骨粗しょう症に対する認識が甘いと言えばそうなのですが、全くノーマークだったのですから防ぎようがありません。
今回は、骨粗しょう症が我が家にもたらした悲劇を3つご紹介させていただきます。
目次
骨粗しょう症が重症化していることを知らずに手術をするとどうなる?
3度の骨折のうち、最初の2つは通常なら手術を要する骨折です。
しかし、右上腕は骨粗しょう症が発覚した後でしたので手術はしませんでした。
と言うより、できなかったのです。
反対に、大腿骨は骨粗しょう症になっていることを知らずに手術しています。
骨粗しょう症が重症化しているのに、手術をするとどうなるのか?
母は、足にボルトを入れて補強する手術をしているのですが、ボルトを固定するネジが抜けそうになってネジの役割を果していません。

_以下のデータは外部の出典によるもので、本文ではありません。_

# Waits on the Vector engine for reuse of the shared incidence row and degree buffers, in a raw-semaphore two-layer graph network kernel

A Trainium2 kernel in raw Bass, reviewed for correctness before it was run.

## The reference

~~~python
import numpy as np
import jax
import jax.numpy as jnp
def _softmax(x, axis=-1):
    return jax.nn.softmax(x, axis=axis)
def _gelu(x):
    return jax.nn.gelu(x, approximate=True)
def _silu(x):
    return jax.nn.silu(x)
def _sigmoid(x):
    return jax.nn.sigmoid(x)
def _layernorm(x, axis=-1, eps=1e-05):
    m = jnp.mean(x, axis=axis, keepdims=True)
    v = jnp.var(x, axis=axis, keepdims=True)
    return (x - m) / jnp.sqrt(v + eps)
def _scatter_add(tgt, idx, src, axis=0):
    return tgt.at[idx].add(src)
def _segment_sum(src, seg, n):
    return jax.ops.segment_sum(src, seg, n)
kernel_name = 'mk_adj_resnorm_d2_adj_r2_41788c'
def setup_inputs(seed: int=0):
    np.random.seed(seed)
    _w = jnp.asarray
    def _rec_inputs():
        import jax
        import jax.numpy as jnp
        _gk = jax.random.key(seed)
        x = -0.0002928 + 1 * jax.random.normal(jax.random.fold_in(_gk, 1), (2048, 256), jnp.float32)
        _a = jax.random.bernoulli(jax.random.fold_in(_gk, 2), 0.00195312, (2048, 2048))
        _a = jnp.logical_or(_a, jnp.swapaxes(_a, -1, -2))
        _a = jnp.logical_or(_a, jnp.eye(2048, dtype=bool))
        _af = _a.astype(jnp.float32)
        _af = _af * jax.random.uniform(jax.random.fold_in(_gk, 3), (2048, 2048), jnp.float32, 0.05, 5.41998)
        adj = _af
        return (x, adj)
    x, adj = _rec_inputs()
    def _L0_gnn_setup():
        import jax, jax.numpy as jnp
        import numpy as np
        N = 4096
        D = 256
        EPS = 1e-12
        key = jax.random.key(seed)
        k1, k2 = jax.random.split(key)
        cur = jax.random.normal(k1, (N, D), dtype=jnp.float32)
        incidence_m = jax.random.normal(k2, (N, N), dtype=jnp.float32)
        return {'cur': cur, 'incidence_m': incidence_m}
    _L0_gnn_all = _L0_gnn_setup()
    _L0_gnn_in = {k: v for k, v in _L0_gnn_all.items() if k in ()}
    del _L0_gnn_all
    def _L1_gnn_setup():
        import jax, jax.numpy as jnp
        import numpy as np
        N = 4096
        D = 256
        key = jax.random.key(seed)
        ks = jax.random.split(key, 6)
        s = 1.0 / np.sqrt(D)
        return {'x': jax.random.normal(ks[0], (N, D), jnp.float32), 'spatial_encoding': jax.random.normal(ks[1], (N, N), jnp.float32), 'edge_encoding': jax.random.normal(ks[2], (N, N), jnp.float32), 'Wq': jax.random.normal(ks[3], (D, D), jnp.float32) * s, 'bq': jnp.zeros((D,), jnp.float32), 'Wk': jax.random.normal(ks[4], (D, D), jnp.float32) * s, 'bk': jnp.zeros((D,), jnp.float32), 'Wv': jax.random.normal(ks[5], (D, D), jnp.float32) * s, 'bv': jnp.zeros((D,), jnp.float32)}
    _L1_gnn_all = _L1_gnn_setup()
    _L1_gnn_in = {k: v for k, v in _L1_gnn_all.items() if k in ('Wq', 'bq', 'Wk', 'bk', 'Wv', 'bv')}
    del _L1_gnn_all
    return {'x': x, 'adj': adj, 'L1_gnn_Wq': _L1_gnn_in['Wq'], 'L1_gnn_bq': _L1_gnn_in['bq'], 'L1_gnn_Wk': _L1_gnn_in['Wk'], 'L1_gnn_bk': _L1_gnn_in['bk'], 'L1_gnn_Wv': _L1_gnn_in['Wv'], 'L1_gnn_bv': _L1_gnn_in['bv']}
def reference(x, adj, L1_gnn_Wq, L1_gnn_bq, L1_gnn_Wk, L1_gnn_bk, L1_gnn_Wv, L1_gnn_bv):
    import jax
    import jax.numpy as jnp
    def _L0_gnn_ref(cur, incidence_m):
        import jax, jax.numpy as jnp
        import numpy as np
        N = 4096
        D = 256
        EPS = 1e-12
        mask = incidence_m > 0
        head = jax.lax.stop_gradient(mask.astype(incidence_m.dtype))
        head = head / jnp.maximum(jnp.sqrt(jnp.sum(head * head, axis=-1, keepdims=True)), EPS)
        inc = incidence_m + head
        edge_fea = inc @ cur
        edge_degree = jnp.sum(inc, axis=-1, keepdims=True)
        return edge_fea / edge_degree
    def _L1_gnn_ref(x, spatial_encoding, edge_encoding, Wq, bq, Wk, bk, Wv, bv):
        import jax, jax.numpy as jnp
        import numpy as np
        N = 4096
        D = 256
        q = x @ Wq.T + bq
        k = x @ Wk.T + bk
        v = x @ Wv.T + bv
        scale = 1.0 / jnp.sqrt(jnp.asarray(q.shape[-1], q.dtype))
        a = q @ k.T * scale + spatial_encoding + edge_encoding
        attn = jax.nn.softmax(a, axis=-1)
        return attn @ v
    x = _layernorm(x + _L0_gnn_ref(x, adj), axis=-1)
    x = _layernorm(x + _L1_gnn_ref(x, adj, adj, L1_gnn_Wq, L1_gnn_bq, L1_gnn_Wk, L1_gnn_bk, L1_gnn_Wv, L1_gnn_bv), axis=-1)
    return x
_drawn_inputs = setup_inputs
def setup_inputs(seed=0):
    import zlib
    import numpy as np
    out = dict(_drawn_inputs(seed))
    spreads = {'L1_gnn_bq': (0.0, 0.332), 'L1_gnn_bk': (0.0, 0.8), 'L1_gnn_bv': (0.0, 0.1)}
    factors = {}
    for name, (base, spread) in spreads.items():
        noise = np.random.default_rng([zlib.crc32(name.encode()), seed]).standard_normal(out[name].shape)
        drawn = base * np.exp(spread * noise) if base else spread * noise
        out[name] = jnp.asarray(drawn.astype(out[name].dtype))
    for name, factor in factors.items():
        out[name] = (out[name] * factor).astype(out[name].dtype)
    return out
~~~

骨がスカスカで、ネジ穴がバカになっているのが原因です。
その結果、ひどい痛みに加え、術後の感染症で半年を超える寝たきりの入院生活を余儀なくされました。
退院後も、頓服(とんぷく)で痛みをコントロールしながら、痛みが治まるまで1年以上かかっています。

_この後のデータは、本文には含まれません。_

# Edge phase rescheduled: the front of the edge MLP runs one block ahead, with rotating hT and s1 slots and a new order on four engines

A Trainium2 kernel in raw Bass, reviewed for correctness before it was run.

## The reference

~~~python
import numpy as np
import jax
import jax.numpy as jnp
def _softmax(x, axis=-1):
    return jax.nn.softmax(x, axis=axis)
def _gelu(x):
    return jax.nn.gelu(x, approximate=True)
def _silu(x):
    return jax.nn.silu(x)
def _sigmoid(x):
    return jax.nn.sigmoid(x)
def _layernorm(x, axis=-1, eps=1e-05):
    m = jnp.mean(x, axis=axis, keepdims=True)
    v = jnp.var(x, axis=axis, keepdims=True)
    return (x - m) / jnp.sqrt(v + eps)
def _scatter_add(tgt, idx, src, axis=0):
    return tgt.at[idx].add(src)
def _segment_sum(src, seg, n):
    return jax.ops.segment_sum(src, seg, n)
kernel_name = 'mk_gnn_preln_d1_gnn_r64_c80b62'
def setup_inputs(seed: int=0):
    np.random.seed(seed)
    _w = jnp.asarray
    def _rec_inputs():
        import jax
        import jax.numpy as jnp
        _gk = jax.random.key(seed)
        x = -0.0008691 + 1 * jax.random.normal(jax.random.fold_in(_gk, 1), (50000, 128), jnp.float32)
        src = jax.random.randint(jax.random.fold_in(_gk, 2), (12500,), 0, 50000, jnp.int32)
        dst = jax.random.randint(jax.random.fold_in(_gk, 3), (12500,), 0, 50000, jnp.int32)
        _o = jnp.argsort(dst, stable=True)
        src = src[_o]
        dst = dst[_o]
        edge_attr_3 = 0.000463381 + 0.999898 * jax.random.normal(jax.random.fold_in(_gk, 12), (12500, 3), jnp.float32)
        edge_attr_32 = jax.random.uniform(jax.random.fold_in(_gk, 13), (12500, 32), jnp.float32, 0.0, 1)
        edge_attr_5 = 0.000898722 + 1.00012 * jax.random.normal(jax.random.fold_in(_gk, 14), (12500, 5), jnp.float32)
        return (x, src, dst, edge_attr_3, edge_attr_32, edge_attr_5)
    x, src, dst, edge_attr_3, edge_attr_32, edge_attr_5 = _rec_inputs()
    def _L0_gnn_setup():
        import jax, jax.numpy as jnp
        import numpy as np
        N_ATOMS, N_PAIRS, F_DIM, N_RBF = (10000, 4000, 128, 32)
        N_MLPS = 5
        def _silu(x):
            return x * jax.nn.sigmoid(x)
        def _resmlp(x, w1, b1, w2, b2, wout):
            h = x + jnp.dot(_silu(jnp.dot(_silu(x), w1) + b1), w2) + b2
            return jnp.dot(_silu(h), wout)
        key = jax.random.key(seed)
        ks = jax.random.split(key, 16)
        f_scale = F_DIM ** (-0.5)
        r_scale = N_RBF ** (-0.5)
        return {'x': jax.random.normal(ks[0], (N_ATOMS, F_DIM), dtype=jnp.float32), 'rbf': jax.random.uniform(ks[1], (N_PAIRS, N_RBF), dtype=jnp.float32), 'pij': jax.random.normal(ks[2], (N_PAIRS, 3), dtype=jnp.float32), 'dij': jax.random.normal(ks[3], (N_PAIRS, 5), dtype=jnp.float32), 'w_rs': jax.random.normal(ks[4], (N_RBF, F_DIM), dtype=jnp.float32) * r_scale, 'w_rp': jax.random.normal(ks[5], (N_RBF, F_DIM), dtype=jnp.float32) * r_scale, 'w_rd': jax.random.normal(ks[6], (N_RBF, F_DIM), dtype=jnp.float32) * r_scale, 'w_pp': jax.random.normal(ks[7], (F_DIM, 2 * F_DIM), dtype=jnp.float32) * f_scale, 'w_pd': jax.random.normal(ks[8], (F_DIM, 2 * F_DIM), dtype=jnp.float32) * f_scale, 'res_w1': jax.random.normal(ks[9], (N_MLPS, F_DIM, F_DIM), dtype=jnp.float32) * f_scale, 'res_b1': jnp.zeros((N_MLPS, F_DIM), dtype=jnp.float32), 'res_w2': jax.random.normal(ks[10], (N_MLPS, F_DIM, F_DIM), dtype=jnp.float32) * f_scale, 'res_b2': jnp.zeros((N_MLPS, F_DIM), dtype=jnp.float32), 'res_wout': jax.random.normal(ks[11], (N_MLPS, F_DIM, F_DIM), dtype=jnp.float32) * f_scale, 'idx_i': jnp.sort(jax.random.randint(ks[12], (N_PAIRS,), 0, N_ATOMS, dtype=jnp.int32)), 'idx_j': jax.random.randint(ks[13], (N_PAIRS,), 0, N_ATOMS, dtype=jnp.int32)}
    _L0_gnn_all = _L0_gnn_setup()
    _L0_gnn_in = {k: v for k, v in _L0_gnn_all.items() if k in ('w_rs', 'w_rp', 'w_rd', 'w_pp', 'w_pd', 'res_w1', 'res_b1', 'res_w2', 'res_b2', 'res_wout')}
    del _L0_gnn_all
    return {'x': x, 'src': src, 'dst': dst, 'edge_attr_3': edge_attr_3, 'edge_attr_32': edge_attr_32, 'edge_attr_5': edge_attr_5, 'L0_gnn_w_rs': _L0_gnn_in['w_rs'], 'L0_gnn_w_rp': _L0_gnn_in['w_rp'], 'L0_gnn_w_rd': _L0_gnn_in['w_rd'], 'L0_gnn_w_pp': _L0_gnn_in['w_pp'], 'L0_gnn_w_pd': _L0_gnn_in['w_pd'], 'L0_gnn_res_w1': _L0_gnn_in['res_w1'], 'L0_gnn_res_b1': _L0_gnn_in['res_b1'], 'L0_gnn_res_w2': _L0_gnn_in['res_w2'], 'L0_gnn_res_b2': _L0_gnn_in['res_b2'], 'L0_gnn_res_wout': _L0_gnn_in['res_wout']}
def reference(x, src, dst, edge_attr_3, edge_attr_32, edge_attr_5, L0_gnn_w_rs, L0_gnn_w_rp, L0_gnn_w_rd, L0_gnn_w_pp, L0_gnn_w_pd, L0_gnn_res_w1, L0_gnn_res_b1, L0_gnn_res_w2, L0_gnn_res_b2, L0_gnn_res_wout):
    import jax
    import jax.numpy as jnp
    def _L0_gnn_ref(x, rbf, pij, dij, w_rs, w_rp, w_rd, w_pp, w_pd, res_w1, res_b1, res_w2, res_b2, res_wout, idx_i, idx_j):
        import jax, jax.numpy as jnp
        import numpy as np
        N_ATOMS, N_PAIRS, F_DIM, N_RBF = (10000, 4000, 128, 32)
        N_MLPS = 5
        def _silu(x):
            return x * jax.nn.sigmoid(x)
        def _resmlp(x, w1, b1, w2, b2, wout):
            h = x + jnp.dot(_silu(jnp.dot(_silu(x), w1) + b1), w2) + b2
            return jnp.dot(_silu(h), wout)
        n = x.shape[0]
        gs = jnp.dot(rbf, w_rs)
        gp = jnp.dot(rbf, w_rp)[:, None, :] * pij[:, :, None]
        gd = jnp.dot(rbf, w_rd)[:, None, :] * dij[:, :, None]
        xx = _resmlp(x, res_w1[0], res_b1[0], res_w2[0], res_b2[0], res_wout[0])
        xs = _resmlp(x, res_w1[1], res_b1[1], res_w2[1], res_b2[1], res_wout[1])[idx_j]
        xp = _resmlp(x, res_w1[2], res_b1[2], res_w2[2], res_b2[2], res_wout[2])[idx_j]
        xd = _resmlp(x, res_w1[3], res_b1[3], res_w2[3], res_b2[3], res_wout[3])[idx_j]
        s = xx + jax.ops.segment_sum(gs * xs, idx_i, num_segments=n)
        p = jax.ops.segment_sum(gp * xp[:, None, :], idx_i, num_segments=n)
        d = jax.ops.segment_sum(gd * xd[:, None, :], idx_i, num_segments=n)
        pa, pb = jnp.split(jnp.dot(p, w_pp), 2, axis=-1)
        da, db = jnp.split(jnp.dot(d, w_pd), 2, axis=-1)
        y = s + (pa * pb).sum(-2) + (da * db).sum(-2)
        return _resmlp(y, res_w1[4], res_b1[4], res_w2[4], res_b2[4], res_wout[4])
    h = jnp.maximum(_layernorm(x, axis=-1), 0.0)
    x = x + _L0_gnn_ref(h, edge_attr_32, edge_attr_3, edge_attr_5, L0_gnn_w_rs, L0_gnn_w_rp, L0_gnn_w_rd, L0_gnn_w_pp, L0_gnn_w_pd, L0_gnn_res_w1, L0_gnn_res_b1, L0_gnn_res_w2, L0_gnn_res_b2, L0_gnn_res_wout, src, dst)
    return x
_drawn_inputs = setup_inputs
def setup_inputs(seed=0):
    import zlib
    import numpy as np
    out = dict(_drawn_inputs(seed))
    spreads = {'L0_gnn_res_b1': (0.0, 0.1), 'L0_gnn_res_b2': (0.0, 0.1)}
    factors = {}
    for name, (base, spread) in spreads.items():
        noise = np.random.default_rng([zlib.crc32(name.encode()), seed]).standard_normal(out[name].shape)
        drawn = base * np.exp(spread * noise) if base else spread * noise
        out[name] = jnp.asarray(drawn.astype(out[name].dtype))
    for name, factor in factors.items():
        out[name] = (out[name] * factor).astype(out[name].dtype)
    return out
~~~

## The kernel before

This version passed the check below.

今となっては、不要なボルトを取り除くこともできず、これから先寿命が尽きるまで感染症のリスクだけが残って踏んだり蹴ったりです。
結局のところ、手術してキズ口を広げただけ。
骨がヌカに釘なのですから、そもそも手術をすること自体間違っています。
骨粗しょう症による骨折は身体障害に直結しやすい

骨粗しょう症は、分かりづらく骨折してはじめて知る人も多いと聞きます。
母もその一人ですが、発覚したときにはすでに重症化していました。
骨粗しょう症が、重症化しているとどうなるのか?
リハビリが遅れる原因になる
高齢者の骨折で、気を付けなければならないこと。
それは、身体を動かせなくなる期間が長くならないことです。
母が経験した、骨粗しょう症が引き起こす負の連鎖です。
- 骨のつきが悪いと、早期にリハビリができなかったり、そもそもリハビリができないこともある。
- リハビリが遅れると、筋肉量が減少してしまう。
- 一旦、無くした筋肉を元に戻すことは困難。
リハビリは、出来るだけ早くとはよく聞く言葉ですが、身体を動かさなくなると筋肉はすぐに落ちます。
特に、高齢者は筋肉の低下が早く、母も骨折した右足だけでなく左足の筋肉まであっという間に削げ落ちてしまいました。
手術ができない原因になる
骨粗しょう症が重症化すると、手術ができないケースが出てきます。
手術が必要なのに、できないとどうなるのか?
母の右上腕骨折のように、骨を元に戻すことなく固定して「日にち薬」でつなぐことになります。

母の場合は、骨の継ぎ目の接地面が、1/3程度しかないので強度のほどは分かりませんが、おそらく負荷はかけられないので荷物は持てないでしょう。
腕に、負荷がかけられない。
すなわち、身体障害者になってしまいます。
関節が固まる原因
骨粗しょう症だと、骨がつくのに時間がかかります。
人によって回復の度合いは異なりますが、母の右腕だと1年以上骨がついているかの判断ができませんでした。
長期間固定すると、関節が固まってしまいます。
母も、長いあいだ腕を固定していたので、肘関節が曲がってしまって真っすぐに伸ばせなくなりました。
今では、常に45度くらいに曲がったままです。
骨粗しょう症は介護負担を重くする
最初の大腿骨骨折で、要介護度が3→5に。
入浴は訪問入浴に切り替えましたが、ベッドでの生活が中心になると、食事・排泄介助など介護負担が劇的に増えます。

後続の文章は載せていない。